Nearly 68% of housing markets are overvalued. Is this a housing bubble?
For weeks now, housing experts and economists have debated whether or not the country is in a housing bubble.
Home prices and mortgage rates have surged, while wages have trailed behind. Within the last year alone, home price growth, which has reached 20.6 percent, has become four times greater than income growth (which is a mere 4.8 percent). That means underlying economic forces in the market, such as incomes, are no longer able to support home prices in many places.
Mark Zandi, a Moody’s Analytics chief economist, told Fortune recently that a housing bubble would require both speculation-driven price growth and overvaluation — and overvaluation has now impacted over half of all U.S. housing markets, even though speculation-driven price growth isn’t at play in the U.S. (this time around).
It is reported that 67.9 percent of U.S. regional housing markets are now “overvalued,” as of the latest available data from March, meaning that incomes in those markets are no longer able to support home prices, according to an analysis provided to Fortune by real estate data firm CoreLogic.
Furthermore, CoreLogic’s market risk assessment of 400 metropolitan statistical areas shows that less than one-quarter (24.5 percent) of markets are “normal,” and only 7.6 percent are “undervalued.”
With mortgage rates now up substantially since the beginning of 2022, and homebuyers showing their inability to keep up with both home prices and those interest rates — as reflected in consistently declining new home sales and existing-home sales — overvalued housing markets may soon face a reckoning.

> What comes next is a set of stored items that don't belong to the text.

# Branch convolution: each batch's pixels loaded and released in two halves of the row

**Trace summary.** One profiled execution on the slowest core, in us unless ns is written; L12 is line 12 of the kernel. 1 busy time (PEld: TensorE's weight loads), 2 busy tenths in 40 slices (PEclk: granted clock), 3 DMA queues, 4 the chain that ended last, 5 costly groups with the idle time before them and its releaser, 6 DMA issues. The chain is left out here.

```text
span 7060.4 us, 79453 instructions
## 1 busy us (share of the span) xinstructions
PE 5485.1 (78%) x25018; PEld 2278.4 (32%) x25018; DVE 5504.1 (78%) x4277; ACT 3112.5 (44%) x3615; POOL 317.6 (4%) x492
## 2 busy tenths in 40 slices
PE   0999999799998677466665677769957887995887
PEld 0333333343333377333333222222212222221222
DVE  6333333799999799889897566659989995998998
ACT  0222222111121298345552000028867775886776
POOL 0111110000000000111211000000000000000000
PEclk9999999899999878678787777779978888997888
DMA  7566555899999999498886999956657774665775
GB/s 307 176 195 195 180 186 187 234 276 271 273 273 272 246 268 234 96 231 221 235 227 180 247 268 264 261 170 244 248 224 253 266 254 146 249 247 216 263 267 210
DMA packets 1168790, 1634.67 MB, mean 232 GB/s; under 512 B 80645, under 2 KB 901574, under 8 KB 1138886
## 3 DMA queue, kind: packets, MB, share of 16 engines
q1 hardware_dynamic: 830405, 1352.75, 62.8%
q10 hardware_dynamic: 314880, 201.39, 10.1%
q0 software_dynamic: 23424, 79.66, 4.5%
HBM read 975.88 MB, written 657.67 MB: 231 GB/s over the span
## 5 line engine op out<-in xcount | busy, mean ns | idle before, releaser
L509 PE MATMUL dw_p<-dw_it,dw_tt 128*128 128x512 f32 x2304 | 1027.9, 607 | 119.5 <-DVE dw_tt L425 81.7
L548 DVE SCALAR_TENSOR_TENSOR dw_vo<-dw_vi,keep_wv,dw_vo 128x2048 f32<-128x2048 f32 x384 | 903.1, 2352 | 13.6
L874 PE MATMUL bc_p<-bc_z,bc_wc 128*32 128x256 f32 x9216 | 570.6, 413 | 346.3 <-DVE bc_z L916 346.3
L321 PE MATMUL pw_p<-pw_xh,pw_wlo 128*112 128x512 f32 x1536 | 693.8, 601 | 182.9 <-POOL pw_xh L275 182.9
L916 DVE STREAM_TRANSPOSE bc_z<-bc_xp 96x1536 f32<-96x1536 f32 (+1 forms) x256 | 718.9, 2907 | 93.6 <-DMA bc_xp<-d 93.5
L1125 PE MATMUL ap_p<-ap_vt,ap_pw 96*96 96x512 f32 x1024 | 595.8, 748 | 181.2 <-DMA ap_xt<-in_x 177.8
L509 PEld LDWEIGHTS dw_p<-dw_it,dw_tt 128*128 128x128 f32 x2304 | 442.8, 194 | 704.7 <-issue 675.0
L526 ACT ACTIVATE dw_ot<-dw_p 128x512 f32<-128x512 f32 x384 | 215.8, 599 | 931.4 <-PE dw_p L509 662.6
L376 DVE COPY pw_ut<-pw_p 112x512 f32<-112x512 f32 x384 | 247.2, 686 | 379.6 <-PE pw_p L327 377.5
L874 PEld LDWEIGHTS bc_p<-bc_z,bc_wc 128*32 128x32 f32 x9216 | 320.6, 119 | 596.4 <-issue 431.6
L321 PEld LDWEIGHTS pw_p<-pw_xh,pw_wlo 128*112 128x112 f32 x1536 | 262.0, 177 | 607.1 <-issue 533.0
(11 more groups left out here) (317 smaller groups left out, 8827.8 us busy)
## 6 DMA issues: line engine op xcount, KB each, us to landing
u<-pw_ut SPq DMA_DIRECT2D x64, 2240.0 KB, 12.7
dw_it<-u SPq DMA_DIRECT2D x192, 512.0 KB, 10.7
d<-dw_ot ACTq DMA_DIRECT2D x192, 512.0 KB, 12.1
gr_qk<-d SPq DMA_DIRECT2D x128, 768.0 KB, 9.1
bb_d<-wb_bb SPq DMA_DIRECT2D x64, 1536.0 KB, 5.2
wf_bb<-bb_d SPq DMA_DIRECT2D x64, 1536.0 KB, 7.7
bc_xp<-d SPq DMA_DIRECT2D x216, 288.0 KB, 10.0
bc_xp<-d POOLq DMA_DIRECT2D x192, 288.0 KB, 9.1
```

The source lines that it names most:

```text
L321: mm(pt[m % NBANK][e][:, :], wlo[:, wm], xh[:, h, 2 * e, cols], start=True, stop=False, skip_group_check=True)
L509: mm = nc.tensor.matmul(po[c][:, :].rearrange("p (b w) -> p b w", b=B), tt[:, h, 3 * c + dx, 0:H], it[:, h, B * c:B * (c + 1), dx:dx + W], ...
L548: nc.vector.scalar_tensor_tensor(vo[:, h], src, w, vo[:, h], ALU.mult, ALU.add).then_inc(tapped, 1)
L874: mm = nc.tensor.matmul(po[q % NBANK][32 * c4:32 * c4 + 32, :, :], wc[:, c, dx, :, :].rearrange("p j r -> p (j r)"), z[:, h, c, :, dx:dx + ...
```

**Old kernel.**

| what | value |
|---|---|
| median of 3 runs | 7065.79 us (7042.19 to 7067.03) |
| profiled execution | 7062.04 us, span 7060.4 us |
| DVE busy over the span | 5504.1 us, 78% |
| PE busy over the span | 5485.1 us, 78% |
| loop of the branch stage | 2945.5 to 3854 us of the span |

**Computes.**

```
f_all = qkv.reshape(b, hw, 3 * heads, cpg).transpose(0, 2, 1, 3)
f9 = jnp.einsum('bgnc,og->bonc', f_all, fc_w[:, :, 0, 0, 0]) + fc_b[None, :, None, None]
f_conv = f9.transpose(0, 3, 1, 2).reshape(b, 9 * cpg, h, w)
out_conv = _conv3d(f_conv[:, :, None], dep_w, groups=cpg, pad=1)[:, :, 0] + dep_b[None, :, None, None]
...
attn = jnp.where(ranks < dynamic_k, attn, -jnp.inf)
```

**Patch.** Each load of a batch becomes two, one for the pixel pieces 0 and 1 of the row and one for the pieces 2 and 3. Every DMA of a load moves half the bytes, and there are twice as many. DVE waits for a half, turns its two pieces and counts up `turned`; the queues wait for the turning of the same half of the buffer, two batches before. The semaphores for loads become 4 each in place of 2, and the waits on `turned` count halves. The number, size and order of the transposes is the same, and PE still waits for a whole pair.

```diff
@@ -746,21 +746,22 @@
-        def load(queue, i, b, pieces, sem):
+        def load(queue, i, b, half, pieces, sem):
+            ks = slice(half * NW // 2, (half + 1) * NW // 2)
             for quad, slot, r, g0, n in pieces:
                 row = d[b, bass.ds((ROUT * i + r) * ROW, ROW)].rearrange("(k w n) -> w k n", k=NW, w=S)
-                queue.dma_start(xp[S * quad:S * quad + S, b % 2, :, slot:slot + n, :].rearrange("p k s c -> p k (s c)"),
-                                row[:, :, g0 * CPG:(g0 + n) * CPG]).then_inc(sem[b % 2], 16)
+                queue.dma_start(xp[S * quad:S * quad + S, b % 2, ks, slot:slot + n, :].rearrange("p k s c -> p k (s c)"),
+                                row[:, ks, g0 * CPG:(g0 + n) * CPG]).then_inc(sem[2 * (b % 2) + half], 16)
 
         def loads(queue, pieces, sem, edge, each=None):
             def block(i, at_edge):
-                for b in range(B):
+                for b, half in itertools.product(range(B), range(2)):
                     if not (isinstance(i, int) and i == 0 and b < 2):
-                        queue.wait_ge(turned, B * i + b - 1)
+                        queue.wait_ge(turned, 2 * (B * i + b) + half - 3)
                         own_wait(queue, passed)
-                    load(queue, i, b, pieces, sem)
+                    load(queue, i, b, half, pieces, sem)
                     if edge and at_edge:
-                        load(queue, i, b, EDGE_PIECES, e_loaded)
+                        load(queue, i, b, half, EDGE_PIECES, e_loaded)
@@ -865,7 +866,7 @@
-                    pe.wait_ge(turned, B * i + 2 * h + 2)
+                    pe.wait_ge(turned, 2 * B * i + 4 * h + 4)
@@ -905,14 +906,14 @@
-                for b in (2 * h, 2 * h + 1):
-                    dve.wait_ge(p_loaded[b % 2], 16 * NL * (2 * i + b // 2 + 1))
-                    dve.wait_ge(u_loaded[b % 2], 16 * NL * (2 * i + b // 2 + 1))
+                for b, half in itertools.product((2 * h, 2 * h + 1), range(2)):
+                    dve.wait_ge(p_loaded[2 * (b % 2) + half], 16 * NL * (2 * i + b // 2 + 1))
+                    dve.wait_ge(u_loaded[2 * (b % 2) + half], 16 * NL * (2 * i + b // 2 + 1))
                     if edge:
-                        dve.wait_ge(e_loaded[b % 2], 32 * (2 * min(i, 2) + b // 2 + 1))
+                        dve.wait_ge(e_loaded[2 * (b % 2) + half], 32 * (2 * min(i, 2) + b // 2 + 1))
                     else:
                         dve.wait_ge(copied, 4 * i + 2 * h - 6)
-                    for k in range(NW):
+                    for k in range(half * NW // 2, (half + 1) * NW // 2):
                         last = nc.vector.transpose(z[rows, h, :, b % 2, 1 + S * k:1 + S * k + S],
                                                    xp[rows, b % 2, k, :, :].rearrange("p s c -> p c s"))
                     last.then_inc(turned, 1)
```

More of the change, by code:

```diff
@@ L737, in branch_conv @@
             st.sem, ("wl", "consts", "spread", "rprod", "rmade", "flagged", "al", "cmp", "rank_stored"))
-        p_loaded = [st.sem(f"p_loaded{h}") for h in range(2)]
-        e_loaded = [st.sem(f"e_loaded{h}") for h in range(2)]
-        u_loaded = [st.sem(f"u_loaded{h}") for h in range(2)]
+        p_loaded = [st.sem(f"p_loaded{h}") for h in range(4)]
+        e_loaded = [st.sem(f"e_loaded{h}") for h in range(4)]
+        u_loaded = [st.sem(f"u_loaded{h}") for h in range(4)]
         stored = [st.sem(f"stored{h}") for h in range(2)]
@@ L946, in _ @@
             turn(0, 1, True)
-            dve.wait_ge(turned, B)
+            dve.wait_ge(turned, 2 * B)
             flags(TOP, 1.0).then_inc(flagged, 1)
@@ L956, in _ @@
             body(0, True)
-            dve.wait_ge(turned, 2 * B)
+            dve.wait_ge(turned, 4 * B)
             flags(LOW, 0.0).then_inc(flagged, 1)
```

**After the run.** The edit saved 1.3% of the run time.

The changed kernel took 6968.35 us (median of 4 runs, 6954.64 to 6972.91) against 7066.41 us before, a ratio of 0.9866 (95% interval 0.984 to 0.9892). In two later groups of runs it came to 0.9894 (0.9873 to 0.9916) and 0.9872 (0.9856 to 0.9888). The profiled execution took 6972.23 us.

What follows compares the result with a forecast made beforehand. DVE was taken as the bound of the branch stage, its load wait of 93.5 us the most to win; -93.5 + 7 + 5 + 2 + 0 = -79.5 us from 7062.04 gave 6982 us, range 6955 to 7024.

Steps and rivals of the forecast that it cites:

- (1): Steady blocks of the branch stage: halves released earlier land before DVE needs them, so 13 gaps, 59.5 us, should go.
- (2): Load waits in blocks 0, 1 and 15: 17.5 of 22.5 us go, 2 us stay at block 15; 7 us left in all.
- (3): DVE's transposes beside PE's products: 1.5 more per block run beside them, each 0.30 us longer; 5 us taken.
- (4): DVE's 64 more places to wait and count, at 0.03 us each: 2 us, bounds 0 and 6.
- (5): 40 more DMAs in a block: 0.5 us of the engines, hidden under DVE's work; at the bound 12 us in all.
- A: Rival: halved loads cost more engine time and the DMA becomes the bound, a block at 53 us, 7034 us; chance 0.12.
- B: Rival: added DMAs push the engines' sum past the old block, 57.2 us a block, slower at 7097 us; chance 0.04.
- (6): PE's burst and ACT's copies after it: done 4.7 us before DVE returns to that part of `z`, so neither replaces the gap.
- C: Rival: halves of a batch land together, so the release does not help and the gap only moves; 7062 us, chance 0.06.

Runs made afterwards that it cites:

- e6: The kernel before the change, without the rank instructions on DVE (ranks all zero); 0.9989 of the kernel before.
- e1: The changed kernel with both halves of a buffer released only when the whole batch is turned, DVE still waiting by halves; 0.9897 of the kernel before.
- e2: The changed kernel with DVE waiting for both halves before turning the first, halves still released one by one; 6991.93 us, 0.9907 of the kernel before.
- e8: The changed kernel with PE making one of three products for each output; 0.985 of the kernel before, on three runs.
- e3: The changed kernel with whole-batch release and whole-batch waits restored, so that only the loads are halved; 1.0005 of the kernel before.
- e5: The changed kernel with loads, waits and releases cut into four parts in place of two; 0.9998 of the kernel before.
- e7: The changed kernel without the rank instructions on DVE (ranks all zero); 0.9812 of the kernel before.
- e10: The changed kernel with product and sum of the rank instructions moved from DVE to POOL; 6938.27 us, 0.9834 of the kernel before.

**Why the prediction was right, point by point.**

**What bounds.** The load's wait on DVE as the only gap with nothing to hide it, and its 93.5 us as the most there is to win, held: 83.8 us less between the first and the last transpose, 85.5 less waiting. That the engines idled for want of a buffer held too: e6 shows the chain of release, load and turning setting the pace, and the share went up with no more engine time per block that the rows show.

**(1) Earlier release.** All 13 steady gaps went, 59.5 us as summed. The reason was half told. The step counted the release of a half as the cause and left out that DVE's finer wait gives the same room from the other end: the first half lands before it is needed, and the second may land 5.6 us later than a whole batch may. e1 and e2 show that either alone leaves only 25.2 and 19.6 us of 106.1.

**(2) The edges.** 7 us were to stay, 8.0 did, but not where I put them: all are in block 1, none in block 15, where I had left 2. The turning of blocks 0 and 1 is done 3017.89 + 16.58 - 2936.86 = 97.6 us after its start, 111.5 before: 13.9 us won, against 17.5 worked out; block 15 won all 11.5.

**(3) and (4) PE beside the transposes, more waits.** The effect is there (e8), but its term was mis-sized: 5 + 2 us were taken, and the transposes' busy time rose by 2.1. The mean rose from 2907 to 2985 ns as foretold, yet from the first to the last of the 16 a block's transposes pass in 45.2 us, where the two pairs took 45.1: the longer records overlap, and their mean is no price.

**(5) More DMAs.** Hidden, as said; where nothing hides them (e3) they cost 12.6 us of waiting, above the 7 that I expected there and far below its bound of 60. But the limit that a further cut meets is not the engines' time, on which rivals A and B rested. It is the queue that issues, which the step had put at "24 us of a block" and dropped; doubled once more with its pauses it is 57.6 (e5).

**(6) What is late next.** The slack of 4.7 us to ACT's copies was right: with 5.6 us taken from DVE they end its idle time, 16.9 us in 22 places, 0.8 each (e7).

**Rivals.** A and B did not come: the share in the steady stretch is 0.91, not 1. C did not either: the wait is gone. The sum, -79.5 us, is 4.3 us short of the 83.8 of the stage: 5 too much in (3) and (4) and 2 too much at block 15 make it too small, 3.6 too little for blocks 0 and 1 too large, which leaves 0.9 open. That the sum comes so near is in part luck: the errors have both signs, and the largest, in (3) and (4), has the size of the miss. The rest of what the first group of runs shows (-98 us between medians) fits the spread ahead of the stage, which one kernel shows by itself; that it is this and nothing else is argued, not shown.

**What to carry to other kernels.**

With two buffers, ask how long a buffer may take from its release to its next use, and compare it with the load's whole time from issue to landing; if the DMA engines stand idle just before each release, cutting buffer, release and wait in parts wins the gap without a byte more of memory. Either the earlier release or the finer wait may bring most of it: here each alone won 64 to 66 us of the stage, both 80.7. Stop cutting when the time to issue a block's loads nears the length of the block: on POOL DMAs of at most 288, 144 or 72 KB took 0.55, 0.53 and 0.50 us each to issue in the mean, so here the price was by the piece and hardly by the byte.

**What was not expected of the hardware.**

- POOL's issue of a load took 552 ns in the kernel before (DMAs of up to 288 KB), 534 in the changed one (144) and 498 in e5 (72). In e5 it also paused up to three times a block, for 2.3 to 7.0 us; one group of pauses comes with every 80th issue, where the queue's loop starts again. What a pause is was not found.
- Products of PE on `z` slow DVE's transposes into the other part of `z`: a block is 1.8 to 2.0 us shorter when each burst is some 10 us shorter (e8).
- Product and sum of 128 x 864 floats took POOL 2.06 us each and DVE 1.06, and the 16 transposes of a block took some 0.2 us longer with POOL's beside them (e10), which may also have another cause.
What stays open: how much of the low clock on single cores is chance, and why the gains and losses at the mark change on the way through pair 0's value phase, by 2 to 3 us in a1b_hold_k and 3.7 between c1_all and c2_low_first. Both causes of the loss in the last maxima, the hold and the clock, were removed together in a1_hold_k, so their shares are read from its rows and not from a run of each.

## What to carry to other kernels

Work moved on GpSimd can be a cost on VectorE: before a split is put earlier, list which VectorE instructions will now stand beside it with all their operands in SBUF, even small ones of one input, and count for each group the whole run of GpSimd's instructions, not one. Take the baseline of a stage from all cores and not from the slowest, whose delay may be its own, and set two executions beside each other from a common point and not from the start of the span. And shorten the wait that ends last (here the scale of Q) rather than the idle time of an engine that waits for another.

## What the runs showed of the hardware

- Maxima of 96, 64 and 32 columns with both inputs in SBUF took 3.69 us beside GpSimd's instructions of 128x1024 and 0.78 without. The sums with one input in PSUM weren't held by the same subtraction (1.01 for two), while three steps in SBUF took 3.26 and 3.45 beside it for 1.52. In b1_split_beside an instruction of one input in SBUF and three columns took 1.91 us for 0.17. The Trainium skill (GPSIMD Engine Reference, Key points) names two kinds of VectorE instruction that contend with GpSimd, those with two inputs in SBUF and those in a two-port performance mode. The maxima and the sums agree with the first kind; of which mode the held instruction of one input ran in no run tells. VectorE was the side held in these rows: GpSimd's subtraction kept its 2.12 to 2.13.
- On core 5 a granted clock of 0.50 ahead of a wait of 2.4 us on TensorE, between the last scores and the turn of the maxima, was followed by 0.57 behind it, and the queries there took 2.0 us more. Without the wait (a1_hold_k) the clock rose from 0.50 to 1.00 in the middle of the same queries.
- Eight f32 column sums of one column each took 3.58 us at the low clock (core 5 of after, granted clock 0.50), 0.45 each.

The pandemic-fueled housing frenzy finally seems to have come to an end, with inventory continuing to rise and more and more sellers resorting to price cuts, according to a recent report from Redfin.
Even though CoreLogic’s forecasts show home prices rising 5.9 percent within the next year, the company told Fortune that some of those overvalued markets do face a higher risk of prices dropping, because underlying market forces can’t support them.
The data analytics company analyzed a number of factors in regional markets in order to predict the likelihood of home prices dropping in those areas including income growth projections, unemployment forecasts, consumer confidence, debt-to-income ratios, affordability, mortgage rates and amount of inventory. CoreLogic then categorized those housing markets into the following price drop risk categories: “very high” (more than 70 percent chance of price drop), “high” (50-70 percent chance), “medium” (40-50 percent chance), “low” (20-40 percent chance) and “very low” (0-20 percent chance).
CoreLogic determined that just four overvalued markets out of 392 markets measured had a “very high” likelihood of facing a price drop: Bend, Oregon; Prescott, Arizona; Lake Havasu City, Arizona; and Bridgeport, Connecticut.
Twenty-two markets analyzed have a “high” chance of facing a price drop and 44 markets fell into the “medium” risk category.
However, other analysts think even more markets across the U.S. are overvalued right now — Moody’s Analytics, for instance, at the beginning of May said 96 percent of the country’s largest 392 markets are overvalued compared to incomes in those markets. The company added that 149 of those overvalued markets are at least 25 percent overvalued.
Zandi ultimately anticipates home price growth in the U.S. to tank from 20 percent to 0 percent on an annual basis. Furthermore, he told Fortune that the country’s most overvalued markets could see home price drops of 5 to 10 percent in the next year.
The following overpriced markets are most likely to see a drop in home prices in the next year, according to Zandi: Boise, Idaho; Colorado Springs, Colorado; Las Vegas, Nevada; Coeur d’Alene, Idaho; Tampa, Florida; Atlanta, Georgia; Fort Collins, Colorado; Sherman, Texas; Jacksonville, Florida; Idaho Falls, Idaho; Lakeland, Florida; Greeley, Colorado; Longview, Washington; Charleston, South Carolina; Albany, New York; Denver, Colorado; Clarksville, Tennessee; Greensboro, North Carolina; and Charlotte, North Carolina.